This year has been chastening for technology investors and portfolio companies alike. Analysts have been discounting their future earnings expectations, causing steep declines in the public stocks that private equity managers value their assets against. Many company founders and employees have seen their paper wealth diminish rapidly.
Jeff Lieberman, managing director of Insight Partners, has experienced a few downcycles in his near-25-year career with the growth and venture capital investor, which in February closed its 12th flagship fund on $17.23 billion. Private Equity International speaks with Lieberman about tech investing in a downturn and how the age of rapid growth funded by cheap capital is over.
Growth at any cost is out
In an environment of higher interest rates, companies that demonstrate steady growth and profitability are better bets for a group such as Insight, as opposed to those that grow rapidly but unprofitably.
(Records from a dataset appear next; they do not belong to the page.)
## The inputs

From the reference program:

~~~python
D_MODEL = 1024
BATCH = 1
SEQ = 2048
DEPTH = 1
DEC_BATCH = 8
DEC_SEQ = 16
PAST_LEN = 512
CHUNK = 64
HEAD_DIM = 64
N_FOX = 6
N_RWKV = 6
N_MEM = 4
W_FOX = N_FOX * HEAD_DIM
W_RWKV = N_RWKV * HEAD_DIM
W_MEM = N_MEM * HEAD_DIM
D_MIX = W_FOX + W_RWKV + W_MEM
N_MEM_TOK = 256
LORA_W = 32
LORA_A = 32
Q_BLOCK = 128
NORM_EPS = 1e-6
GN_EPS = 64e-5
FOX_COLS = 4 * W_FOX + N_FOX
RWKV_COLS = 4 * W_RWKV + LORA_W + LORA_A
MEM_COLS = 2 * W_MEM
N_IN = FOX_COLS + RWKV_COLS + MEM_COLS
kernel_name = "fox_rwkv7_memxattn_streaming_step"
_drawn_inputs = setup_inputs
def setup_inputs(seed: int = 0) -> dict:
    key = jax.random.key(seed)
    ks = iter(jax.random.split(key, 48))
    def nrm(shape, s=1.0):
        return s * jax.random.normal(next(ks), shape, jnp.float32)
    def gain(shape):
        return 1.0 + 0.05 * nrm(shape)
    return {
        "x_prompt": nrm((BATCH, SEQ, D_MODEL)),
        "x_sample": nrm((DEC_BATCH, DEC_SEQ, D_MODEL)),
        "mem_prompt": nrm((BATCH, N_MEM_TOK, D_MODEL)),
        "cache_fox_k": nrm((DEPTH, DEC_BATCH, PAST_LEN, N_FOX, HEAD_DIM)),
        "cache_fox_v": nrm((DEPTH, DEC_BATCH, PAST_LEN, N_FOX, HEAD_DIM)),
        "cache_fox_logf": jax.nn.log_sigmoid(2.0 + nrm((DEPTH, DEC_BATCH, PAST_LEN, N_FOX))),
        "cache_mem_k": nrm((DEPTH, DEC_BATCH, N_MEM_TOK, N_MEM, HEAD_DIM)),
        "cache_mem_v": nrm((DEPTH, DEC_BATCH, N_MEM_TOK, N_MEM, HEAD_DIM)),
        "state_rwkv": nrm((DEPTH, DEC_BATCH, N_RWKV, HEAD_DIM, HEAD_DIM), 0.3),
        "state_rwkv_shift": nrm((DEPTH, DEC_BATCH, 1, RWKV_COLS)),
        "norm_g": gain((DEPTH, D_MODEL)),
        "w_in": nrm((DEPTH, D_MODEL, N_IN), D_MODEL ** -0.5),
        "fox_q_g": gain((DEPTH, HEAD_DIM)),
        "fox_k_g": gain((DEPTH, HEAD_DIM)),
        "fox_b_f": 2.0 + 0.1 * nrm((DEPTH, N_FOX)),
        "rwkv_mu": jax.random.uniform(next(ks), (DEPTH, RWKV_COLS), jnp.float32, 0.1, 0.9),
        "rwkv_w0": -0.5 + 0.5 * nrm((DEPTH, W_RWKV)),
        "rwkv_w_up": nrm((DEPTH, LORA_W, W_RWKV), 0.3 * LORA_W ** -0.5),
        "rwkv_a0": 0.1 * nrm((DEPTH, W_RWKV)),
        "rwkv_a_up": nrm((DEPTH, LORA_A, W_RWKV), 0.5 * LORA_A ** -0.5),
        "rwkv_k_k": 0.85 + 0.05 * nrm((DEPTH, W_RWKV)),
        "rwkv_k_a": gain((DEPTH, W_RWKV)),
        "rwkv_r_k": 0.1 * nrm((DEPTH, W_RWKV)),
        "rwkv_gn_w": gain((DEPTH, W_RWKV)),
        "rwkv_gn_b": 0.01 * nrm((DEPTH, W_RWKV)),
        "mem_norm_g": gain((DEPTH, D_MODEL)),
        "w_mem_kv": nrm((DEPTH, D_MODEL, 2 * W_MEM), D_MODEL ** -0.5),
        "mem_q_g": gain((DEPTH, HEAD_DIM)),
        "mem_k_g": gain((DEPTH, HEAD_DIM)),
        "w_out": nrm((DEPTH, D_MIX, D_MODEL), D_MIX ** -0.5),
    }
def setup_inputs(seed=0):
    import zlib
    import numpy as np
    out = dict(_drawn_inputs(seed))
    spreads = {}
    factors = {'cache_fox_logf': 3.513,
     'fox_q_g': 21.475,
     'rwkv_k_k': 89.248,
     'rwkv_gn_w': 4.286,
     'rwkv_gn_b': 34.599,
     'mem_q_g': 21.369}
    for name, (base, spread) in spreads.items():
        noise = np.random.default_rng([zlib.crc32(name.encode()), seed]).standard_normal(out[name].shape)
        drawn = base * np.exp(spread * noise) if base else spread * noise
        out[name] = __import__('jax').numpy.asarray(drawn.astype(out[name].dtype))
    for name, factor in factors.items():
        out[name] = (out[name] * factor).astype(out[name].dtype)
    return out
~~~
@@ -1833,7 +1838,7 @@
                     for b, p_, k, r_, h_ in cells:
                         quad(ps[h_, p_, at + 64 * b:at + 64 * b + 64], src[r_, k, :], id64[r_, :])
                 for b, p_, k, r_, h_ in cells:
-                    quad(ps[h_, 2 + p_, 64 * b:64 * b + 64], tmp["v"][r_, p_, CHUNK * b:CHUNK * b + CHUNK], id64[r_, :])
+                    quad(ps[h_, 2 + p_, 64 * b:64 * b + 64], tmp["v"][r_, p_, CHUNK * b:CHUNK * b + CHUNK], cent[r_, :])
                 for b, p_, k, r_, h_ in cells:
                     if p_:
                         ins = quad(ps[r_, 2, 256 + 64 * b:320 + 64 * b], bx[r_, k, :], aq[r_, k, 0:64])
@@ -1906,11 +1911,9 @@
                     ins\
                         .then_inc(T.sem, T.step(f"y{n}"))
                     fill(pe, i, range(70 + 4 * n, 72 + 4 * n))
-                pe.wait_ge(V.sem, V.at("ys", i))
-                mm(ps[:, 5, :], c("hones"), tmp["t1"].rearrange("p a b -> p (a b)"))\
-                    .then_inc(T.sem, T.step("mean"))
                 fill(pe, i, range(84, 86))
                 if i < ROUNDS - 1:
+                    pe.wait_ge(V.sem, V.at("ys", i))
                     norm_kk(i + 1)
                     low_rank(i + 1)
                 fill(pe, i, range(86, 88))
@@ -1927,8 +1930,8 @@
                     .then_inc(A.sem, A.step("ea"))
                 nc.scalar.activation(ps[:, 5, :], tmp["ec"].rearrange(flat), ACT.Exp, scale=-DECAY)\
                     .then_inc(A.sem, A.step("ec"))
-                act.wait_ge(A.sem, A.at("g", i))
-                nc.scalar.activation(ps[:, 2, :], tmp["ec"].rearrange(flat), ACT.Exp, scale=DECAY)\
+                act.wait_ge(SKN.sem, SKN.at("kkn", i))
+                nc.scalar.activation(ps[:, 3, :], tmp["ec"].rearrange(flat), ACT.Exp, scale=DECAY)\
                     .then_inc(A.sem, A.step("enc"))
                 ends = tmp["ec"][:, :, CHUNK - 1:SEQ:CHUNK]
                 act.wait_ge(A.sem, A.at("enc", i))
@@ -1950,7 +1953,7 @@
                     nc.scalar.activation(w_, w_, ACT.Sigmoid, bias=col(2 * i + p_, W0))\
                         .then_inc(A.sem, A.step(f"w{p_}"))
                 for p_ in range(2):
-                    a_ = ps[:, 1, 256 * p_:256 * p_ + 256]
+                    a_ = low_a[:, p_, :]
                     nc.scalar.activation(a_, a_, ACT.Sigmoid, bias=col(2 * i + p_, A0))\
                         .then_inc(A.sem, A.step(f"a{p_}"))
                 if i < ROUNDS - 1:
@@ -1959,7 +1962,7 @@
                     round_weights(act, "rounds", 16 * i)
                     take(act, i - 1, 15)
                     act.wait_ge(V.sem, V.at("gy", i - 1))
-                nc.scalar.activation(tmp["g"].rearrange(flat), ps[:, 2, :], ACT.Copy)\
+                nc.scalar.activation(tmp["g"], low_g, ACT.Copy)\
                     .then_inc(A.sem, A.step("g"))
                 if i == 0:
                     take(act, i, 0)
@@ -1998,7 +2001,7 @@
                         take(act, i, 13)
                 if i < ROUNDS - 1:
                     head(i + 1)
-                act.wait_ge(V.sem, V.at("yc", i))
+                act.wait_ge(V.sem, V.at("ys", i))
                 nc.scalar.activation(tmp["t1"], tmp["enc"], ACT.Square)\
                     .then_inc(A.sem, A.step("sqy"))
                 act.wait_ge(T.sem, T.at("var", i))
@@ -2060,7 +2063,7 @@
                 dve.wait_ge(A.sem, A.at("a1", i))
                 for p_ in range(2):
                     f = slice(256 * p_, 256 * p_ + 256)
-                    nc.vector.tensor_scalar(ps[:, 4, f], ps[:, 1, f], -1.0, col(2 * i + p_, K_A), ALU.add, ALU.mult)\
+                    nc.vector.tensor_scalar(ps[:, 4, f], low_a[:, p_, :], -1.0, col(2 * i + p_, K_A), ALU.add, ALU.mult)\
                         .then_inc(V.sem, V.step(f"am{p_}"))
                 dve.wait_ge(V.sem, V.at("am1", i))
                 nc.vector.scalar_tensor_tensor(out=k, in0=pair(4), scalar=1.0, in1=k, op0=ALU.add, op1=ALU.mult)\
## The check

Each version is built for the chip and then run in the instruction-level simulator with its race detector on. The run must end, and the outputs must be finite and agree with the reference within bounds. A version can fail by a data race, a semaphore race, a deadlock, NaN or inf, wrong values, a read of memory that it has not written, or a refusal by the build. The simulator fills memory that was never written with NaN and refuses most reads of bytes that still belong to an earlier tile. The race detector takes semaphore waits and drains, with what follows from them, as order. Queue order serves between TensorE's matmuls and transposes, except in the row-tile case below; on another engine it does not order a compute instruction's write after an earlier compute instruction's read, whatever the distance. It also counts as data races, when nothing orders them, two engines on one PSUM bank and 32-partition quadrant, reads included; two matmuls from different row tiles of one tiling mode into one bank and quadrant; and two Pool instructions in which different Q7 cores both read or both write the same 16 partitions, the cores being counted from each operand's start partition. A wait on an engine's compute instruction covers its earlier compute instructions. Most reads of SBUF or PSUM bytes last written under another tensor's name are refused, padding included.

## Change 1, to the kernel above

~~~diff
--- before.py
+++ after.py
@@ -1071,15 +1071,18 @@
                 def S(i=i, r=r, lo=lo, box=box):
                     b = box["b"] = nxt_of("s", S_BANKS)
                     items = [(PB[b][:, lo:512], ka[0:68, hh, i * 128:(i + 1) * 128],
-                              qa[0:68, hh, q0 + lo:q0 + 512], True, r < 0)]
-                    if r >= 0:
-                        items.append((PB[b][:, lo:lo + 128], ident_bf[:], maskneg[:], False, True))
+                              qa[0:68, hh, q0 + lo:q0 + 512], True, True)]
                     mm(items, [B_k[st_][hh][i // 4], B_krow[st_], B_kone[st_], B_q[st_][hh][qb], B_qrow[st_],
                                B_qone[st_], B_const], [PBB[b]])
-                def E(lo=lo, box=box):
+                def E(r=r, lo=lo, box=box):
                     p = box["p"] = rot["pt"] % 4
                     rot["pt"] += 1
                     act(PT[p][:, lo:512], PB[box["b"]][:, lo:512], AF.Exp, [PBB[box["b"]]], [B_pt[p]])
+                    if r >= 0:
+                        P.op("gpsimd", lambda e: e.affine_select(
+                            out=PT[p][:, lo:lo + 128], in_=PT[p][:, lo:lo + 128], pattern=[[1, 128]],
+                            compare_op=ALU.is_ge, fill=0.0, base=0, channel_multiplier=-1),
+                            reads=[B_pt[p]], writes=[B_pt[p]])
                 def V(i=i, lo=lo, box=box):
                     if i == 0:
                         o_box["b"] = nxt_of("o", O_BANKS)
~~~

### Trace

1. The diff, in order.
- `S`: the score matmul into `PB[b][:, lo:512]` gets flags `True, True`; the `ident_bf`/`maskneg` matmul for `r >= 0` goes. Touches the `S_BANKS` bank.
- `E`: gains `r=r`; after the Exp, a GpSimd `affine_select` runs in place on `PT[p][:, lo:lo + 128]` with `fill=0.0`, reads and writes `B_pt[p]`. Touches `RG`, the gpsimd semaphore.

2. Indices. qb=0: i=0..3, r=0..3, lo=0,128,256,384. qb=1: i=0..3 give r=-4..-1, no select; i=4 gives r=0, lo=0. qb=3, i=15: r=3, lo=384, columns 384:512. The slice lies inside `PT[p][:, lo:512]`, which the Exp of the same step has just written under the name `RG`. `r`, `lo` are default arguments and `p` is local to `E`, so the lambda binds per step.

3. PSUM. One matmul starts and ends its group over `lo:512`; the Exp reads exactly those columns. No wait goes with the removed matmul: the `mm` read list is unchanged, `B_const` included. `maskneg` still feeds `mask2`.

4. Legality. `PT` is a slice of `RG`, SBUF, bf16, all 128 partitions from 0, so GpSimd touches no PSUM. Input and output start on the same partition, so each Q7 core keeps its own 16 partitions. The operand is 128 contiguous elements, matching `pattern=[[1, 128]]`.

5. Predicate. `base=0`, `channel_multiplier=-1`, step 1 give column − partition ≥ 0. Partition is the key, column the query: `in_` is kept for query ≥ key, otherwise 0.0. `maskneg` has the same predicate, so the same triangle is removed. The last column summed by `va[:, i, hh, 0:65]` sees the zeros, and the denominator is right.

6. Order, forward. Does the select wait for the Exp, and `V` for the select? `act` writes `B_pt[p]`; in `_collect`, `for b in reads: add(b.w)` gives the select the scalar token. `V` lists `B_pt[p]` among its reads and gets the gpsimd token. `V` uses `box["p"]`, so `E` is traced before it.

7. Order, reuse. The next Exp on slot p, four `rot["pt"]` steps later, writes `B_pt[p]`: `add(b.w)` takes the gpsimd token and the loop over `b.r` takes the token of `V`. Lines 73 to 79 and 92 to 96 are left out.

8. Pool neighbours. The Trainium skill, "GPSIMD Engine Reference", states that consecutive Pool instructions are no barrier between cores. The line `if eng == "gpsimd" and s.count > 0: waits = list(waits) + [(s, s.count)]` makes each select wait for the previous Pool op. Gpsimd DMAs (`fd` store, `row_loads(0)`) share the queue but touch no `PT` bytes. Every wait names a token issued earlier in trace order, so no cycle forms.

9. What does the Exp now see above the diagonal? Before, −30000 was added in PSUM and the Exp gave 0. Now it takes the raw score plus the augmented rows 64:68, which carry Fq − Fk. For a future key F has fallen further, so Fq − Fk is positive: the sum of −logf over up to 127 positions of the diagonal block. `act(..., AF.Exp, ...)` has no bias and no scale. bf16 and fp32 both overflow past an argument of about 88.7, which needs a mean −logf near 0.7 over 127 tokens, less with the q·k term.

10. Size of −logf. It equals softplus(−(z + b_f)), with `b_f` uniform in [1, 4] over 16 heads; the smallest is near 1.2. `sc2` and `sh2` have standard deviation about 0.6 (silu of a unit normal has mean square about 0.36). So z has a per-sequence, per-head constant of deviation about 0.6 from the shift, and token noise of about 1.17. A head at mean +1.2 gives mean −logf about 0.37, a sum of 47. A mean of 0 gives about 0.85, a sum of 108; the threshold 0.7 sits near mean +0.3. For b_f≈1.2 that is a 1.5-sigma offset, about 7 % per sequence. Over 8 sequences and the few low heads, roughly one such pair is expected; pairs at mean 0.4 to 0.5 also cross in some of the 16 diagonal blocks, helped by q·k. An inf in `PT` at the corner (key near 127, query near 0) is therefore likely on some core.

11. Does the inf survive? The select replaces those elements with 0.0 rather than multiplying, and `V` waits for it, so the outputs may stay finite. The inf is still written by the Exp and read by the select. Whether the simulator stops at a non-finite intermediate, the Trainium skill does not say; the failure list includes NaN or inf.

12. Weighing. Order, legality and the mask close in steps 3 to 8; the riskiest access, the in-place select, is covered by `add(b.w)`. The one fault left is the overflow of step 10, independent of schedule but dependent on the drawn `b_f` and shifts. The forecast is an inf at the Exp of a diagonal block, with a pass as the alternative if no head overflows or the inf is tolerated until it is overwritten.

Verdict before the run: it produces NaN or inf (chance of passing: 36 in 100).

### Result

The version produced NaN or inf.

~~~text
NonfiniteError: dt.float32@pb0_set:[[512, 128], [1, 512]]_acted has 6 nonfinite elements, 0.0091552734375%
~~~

“In a theoretical example, if you had free money, you would do lots of stuff that you wouldn’t do otherwise,” says Lieberman. “Your objective function was growing as fast as you could. Now your objective function is to grow efficiently, which means balancing the top line with the bottom line.”
Can you get funding? If not, think twice
A rise in the cost of capital has put tech businesses at a crossroads. The most resilient companies should strive to become “fully funded forever”, where raising capital is an option and not a response to a shortfall. Failing that, companies should try to ensure that unit economics are as attractive as possible to potential investors. “If [neither of these are possible], then I think you have to look honestly at the business and say: ‘If we’re not there today, can we get there?’”
Hard lessons go down easier than in previous cycles
It can be painful or even traumatic for founders and employees when the value of their business is slashed by the market. It is also difficult for GPs to explain that the way they think about the business needs to change in line with evolving market conditions. In Lieberman’s view, the message is sinking in more quickly during this downturn due to the proliferation of information via podcasts and social media.
“Now, typically we’ll have that [difficult] conversation and they’re like, ‘Well, I already heard that’.”
What are businesses likely to cut back on?
Corporate budgets are being trimmed. The job for tech managers is to guess what will avoid the chop and invest accordingly, Lieberman says. Sectors likely to remain a priority are things like cybersecurity, with cybercrime posing a major, ever-evolving threat to businesses. Anything that reaps immediate rewards will also be prioritised.
“If you have a very long payback period, that [investment] is something that’s probably going to be deferred for a couple of quarters,” Lieberman says.
IR lessons for emerging managers
Last summer, Insight finished deploying its first Vision Capital fund – a $15 million vehicle raised by Insight’s senior partners that invests in emerging VC firms managed by people from underrepresented groups. By the firm’s reckoning, GP leadership in the portfolio is 83 percent Black or Hispanic, versus less than 1 percent for the VC industry at large. In addition to offering these leaders a network and advice on how to allocate capital, lessons on investor relations are paramount.
“How do you communicate with people like us? How do you manage your professional investors in times like this? Our advice is to overcommunicate both the good and the bad. Surprises are bad; transparency is good,” Lieberman says
Now is the time for LPs to invest
LPs reeling from write-downs might recoil next time a technology manager comes around asking for a big cheque. It is worth remembering that lower valuations mean more palatable entry prices for the best businesses. And this in a relatively immature sector that, particularly when it comes to software investments, offers investors inflation protection via fixed multi-year contracts.
“[Despite the stock market,] the performance of companies is actually quite strong across the board, which I think speaks to the notion that secularly, there’s still long-term trends and tailwinds for the adoption of soft technology, software and similar technologies.”
Lieberman adds, “We’re way too immature and… not penetrated enough as an industry to have to worry about the cyclicality of what other people look at in other parts of the economy.”